Let $p$ be a permutation and let $d$ be the smallest integer so that $p$ can be written as the union of $d$ increasing subsequences. Prove that the longest decreasing subsequence of $p$ consists of $d$ elements.
I just need a hint, please don't do the whole question for me. I'm just struggling on how to approach this question.
Thank you!
On
Well, let us see. Since p is a permutation, everything in it is distinct, unless I am misinterpreting.
I have more or less an exact answer.
Here is the hints for them.
a) It should be obvious that the longest decreasing subsequence cannot have more than d elements.
b) Next, you split p into d increasing subsequences, in the most intuitive way possible. If something can be put into the first subsequence, put it there. You want to show that this division creates the least number of increasing subsequences. (I did not prove it, but it seems obvious.) Afterwards, you want to show that you can find a decreasing subsequence from this division, such that there is one element from every increasing subsequence.
Here is the exact answer.
Consider a longest decreasing subsequence.
Can it be more than d elements?
Let the longest decreasing subsequence be 9 7 4 3 2. Can p be written as a union of, say, 4 increasing subsequences? No. the 7 must belong to a different one than the 9. The 4 must belong to a different one than the 7, and so on.
So, can it be less than d elements?
First of all, we can make the d subsequences distinct. In other words, no element is in 2 of them.
So, we have our permutation p = $e_1e_2...$, and we divide it into increasing subsequence as follows.

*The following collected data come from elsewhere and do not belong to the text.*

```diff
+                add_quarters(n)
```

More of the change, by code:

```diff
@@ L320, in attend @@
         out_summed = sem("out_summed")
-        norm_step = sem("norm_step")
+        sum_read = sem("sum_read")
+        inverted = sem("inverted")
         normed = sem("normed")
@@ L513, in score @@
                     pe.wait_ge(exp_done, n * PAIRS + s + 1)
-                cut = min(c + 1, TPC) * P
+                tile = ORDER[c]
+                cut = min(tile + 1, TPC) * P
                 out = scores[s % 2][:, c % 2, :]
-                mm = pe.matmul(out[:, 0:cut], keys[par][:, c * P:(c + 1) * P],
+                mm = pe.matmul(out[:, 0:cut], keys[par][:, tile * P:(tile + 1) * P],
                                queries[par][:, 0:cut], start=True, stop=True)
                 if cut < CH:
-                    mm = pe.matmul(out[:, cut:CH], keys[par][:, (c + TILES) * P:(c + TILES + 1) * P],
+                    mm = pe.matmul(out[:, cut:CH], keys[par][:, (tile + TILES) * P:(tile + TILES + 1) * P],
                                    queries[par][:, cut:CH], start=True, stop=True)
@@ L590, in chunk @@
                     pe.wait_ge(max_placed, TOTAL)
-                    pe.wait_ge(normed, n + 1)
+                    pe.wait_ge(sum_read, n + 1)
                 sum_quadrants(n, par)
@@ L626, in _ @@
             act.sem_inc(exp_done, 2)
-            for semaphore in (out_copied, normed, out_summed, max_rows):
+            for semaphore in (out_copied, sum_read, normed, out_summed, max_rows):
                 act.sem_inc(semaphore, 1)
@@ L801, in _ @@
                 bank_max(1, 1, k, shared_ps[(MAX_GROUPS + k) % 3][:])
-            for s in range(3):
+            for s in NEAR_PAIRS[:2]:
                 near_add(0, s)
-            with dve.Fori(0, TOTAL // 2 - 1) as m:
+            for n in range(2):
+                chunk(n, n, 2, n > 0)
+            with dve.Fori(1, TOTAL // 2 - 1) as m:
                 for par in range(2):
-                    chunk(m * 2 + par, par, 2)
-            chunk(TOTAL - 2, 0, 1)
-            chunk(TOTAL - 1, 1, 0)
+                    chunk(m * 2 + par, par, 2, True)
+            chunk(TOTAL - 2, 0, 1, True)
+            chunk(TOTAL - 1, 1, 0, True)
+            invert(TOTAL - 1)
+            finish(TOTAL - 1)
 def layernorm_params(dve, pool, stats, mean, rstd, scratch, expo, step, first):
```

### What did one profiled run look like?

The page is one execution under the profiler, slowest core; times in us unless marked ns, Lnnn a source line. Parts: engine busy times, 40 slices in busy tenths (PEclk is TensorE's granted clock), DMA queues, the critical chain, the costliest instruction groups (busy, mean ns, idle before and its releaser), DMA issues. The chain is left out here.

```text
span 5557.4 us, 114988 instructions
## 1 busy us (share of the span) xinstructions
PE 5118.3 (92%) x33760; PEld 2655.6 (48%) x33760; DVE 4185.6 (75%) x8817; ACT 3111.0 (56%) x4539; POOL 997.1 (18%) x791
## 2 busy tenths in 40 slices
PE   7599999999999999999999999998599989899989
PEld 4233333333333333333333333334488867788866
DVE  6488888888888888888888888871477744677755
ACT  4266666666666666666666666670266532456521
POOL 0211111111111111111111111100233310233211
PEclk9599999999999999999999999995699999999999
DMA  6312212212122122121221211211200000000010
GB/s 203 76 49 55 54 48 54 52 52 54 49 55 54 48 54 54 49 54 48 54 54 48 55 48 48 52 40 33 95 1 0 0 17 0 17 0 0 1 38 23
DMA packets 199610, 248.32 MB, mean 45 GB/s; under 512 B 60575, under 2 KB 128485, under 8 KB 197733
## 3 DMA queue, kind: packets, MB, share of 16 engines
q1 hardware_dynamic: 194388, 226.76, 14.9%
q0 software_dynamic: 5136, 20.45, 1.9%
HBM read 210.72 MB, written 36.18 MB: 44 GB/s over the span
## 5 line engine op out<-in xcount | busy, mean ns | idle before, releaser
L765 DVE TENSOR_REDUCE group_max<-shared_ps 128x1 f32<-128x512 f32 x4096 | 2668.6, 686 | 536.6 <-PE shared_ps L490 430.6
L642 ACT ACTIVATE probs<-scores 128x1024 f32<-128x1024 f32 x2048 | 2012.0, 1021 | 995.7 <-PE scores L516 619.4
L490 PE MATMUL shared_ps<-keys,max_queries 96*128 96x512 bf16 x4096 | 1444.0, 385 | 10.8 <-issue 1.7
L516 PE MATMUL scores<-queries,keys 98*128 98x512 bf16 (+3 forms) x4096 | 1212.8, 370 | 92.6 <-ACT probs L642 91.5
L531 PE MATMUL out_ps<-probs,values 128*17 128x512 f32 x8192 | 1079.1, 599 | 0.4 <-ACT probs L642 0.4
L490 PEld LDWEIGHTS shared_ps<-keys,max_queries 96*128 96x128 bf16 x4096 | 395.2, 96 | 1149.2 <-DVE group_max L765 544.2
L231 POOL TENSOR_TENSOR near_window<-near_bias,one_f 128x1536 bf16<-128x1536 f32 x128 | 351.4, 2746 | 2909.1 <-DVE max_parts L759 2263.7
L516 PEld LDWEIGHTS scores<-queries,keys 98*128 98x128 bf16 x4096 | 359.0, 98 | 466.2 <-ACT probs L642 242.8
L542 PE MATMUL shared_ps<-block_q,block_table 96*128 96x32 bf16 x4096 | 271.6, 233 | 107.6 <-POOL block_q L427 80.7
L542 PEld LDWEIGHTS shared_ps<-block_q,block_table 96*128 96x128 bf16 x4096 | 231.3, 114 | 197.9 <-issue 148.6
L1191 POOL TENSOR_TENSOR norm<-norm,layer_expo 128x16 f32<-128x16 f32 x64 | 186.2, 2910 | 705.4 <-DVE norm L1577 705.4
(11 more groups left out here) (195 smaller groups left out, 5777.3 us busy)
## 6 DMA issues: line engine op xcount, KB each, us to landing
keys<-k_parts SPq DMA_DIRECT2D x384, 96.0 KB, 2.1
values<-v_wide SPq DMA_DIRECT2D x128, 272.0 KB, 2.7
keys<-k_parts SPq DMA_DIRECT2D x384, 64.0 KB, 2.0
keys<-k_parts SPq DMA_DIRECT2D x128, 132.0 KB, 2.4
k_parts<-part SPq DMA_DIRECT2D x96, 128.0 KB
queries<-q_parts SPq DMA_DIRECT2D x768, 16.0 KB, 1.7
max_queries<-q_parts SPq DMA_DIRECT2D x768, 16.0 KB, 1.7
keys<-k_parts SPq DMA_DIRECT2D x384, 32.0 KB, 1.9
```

$e_1$ is $a_1$. For each $e_i$, go in order. Is it higher than the last element of $a_1$, if so, it is in $a_1$. If not, is it higher than the last element of $a_2$? If so, put it in $a_2$. If it is not higher than all the current subsequences, make a new one.
I claim that this division creates the least number of increasing subsequences. Prove it. Let the number be $d$.
Now, I want to find a decreasing subsequence. I claim that I can find a decreasing subsequence of at least d. Here is how I do it.
the last element, $l_d$ of the subsequence is the first element of $a_d$. Now, there must be an element of $a_{d-1}$ before $a_d$. Take the last element of $a_{d-1}$ that is before $l_{d}$. I claim that this element is bigger than $a_d$. If not, then $l_d$ should be in $a_{d-1}$ or $a_{d-2}$, etc. Continue until $a_1$, and now you have a decreasing subsequence of length d.
Hint: Show that this is a special case of the Dilworth's Theorem.